Another interesting detail is that several of the warm GES recordings we know so well were made using an old radio console which the group expanded to accommodate nine channels, at a time when the Beattles were recording their songs in multi-track consoles.

Though the group wasn’t directly targeted by the “standardization” measures that took root in most cultural centers around the country in the 1970s, some of its members ran against such policies individually, before joining the group.

Though much of the documentary is devoted to this issue – and the people interviewed were once rebellious individuals who told things as they are – I was left waiting for a serious exploration as to the causes and the people responsible for that destructive shock wave that caused so much damage and suffering in Cuba at the time.

Party cadres would dictate the course culture was to take, expressed their opinion about what poetry or theatre should be like, who should be allowed to work at the ICRT, what music could played on the radio and what not, which artists could exhibit their work and which couldn’t.

But, what led to the emergence and the reproduction of that cultural policy? Who gave those cadres their authority? How and why did intellectuals – and people in general – allow the times to become the most difficult and dismal for Cuban culture? No questions of the sort are answered.

An agreeable feeling accompanies the film: the sounds of sweet-timbred instruments, of clarinets, flutes and acoustic guitars are combined with images of the tender, hard-working and intelligent dreamers, caught up in the task of building a better country – or, at least, giving it a sincere try.

Unfortunately, Hay un grupo que dice… has not had much impact on audiences. The movie theatres were almost empty during screenings. The fact of the matter is that people associate the voices of the GES with the tired ditties of the revolution. The documentary, however, affords us an opportunity to see human beings grow up in pace with their times.

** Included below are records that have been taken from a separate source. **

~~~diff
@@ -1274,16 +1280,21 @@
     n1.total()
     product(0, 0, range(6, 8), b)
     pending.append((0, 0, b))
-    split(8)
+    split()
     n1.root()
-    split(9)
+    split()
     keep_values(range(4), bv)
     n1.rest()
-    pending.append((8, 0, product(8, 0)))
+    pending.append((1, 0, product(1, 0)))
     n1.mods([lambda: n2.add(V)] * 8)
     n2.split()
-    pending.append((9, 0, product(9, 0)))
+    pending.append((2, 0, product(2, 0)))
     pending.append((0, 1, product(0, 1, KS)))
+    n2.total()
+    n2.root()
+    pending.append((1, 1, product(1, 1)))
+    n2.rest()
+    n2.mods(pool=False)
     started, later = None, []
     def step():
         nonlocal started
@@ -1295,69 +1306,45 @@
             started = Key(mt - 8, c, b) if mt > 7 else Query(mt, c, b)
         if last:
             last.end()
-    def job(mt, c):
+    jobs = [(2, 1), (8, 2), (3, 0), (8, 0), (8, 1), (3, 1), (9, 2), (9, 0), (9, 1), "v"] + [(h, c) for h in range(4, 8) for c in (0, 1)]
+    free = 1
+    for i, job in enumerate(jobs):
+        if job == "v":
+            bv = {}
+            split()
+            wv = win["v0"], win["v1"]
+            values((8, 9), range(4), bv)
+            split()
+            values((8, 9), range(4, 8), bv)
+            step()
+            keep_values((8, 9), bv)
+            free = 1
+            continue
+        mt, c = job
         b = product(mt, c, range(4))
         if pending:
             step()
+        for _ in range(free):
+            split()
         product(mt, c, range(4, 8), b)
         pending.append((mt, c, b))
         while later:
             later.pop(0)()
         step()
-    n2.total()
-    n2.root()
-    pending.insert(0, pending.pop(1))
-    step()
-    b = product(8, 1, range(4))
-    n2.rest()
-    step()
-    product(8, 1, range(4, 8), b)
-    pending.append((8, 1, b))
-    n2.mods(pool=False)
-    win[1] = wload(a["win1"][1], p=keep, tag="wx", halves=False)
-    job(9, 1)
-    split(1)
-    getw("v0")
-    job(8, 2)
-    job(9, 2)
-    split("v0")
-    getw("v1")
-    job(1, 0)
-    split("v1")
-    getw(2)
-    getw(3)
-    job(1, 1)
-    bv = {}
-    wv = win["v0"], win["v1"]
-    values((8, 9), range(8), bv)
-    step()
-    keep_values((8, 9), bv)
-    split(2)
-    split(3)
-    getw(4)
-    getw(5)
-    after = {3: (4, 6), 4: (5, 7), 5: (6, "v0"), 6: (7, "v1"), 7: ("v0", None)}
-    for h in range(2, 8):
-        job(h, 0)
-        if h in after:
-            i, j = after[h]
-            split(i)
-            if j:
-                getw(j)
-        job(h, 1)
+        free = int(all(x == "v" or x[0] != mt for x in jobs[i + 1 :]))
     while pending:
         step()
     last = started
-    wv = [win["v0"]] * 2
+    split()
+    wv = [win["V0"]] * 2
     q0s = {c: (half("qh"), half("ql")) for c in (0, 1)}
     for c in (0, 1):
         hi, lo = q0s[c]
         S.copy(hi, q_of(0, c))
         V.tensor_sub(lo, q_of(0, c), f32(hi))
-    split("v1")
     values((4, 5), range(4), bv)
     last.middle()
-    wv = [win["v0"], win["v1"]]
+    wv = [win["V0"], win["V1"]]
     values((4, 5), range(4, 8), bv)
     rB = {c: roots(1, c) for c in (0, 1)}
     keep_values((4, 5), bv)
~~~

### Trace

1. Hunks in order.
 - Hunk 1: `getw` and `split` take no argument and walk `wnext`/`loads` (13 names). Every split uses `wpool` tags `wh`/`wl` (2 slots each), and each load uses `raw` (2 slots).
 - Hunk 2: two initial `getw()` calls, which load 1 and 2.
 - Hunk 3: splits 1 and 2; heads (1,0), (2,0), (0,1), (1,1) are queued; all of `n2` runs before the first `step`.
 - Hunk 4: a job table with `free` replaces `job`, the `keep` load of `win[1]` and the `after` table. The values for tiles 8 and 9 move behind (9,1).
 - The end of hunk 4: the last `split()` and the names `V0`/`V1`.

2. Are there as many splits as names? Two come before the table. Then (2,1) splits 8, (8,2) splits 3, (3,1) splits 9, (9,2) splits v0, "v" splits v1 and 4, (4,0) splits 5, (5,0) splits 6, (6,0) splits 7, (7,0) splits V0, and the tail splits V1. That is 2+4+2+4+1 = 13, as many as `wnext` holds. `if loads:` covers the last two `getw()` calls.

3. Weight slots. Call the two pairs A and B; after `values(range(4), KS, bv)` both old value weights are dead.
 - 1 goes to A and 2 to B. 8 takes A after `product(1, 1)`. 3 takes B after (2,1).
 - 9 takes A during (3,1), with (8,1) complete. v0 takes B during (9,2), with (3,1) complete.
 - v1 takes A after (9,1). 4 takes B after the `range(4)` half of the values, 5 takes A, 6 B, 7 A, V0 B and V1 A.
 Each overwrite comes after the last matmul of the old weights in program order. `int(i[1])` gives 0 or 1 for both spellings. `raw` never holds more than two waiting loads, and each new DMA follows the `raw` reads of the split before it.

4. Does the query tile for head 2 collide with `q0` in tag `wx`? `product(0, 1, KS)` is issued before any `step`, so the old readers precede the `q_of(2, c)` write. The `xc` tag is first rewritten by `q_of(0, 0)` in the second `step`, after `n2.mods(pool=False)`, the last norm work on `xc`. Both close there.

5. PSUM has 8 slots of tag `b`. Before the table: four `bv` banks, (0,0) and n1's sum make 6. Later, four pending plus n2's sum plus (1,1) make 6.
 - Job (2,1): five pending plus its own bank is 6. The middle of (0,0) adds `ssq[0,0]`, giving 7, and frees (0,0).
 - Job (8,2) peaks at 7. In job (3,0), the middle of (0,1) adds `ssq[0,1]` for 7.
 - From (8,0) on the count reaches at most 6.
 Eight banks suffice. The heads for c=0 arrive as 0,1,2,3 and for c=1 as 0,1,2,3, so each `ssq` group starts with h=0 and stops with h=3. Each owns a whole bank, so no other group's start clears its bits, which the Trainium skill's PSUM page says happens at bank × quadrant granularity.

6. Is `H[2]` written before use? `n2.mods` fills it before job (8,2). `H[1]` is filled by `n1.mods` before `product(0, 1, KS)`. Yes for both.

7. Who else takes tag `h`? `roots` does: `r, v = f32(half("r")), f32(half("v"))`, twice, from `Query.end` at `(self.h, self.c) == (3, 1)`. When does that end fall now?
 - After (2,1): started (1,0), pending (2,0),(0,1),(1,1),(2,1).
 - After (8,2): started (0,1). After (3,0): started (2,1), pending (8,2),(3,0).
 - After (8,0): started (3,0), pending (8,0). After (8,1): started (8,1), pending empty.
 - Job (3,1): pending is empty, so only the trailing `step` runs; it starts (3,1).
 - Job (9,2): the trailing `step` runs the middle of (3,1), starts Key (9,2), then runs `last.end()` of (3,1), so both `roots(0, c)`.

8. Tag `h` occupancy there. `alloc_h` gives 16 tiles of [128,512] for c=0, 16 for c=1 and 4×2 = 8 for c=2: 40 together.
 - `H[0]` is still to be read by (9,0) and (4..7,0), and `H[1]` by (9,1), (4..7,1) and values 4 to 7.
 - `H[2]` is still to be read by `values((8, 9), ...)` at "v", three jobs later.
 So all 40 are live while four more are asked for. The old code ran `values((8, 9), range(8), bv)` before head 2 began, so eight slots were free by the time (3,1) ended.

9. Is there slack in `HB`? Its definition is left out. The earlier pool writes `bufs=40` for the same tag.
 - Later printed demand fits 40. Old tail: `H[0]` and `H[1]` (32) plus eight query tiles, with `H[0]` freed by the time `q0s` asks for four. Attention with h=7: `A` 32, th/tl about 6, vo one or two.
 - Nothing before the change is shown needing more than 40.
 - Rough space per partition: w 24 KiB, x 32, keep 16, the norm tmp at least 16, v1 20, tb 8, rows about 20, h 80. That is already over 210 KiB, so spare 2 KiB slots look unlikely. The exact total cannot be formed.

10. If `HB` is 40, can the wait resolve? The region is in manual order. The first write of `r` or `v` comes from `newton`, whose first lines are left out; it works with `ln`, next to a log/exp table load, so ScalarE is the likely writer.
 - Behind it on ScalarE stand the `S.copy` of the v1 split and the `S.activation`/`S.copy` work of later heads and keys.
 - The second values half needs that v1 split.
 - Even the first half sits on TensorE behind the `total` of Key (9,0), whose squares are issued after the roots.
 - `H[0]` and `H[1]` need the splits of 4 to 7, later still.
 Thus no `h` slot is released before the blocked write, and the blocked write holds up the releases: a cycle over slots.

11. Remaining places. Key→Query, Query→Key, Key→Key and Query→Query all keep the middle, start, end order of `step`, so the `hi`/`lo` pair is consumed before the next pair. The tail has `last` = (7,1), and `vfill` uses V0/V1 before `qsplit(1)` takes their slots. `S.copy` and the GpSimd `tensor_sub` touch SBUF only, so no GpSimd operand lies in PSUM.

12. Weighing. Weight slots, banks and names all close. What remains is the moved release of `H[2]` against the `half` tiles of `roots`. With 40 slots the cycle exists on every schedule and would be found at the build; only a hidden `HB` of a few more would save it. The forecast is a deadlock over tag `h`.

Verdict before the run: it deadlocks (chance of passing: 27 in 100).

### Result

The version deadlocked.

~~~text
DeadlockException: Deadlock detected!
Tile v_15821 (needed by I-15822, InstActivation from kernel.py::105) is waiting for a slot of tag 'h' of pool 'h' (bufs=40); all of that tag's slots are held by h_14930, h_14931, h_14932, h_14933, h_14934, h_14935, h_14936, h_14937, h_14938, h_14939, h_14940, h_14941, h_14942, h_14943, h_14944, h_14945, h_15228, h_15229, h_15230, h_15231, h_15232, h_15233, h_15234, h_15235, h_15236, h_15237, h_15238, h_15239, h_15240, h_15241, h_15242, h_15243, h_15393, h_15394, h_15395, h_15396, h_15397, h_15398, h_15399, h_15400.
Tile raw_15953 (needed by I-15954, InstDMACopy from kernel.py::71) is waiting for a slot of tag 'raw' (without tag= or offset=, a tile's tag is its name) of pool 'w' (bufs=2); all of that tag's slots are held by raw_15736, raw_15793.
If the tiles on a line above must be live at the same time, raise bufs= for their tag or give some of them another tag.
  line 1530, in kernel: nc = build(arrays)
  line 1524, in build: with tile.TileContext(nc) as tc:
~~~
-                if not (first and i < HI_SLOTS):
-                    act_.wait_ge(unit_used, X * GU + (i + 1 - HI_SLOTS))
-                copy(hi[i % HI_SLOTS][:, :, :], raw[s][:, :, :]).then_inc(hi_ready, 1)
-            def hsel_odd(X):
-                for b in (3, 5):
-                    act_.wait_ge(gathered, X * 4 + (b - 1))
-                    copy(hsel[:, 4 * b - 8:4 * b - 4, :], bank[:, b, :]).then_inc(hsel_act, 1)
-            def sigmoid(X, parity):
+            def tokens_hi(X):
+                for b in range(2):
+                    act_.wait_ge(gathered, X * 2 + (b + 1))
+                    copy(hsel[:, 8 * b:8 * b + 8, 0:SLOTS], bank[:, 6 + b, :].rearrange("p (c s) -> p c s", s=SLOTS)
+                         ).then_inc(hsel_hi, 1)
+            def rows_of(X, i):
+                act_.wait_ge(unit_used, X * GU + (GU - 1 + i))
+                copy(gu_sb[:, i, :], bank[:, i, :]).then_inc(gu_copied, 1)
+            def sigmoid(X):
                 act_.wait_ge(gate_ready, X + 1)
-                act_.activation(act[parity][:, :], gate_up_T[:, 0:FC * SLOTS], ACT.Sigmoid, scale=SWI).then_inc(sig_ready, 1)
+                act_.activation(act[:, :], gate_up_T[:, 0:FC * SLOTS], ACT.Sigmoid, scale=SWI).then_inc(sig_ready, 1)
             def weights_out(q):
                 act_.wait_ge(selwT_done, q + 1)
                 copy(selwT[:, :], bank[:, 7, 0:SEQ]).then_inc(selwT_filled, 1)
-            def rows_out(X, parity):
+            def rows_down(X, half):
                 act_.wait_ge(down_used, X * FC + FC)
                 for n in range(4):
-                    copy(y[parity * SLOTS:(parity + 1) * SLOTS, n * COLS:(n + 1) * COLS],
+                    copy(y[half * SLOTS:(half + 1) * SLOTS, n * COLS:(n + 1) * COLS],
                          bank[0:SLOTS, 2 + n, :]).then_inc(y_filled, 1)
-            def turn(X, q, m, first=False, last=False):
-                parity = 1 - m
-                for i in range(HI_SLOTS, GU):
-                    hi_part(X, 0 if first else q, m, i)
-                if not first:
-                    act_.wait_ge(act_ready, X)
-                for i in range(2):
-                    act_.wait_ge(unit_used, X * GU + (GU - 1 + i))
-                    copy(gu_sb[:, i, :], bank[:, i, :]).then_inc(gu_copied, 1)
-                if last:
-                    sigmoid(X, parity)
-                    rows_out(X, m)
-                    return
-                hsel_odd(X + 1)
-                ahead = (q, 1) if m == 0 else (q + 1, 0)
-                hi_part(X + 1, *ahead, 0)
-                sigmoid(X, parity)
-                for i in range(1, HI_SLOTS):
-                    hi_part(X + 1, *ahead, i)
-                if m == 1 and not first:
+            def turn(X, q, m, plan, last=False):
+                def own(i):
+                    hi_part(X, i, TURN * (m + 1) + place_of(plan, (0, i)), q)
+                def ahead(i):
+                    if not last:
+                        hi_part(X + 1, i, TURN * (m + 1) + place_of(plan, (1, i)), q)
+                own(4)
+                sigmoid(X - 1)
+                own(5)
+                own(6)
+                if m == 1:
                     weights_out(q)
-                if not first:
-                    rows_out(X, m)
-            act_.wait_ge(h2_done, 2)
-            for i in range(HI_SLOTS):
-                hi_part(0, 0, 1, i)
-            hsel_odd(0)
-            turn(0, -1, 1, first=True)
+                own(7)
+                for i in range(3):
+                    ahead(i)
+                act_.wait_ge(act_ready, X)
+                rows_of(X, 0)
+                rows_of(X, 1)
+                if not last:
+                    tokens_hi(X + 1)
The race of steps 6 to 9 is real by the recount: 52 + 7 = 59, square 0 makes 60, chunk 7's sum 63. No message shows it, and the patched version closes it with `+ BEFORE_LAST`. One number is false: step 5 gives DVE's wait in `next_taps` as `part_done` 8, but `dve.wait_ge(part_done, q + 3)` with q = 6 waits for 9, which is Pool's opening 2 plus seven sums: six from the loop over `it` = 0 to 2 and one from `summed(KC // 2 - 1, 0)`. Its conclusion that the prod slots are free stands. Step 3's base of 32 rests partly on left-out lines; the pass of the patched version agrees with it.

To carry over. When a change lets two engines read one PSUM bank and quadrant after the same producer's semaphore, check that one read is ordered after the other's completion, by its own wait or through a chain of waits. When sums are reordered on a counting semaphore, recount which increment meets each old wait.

After leaving the theater, I felt the need to know how and at what moment the transition occurred, when those kind, talented, spontaneous, creative people who sought to bring about changes became the stiff singers who repeat the same, tired patriotic pieces again and again. What would have become of each of the members of the GES had they not made up the group, if, during the years of political witch-hunts, they hadn’t felt that their duty was to sing for the homeland?